September 17-18, 2019 Albuquerque, NM
Workshop on the Future of Uncertainty Quantification and Multiscale Modeling Across the Department of Energy
Answering scientific questions important to mission areas at the Department of Energy (DOE) requires accurate predictive modeling of complex physical and biological systems along with robust understanding of the uncertainties to guide decision-making. Numerical models describing these systems often involve multiple time and spatial scales as well as complicated coupling conditions. Quantifying uncertainty in the generated predictions requires spanning a high-dimension parameter space. Given that algorithmic and mathematical advances can take decades to move from the initial conceptual phase to the point that they impact scientific discovery, it is important to anticipate and predict future needs for mathematical research directions in these areas.

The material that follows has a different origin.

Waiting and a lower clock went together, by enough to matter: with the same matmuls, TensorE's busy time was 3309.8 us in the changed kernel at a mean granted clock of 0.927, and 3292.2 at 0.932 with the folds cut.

This workshop aims to bring together early to mid-career researchers in computational science, statistics, computer science, and domain science to discuss the mid-term to long-term (10~20 years) needs and requirements for the development of uncertainty quantification (UQ) and multi-scale modeling techniques that will be important for future advances in many research and application areas at DOE labs. Rather than extending or slightly modifying existing methods in computer science, applied mathematics and statistics, this workshop is focused on the path to sophisticated and systematic development of modeling frameworks in the next decade.
The 1st Applied Math Visioning Workshop was held April 2-3, 2019 at Lawrence Berkeley National Lab and focused on the future of machine learning and data analytics at the Deparment of Energy.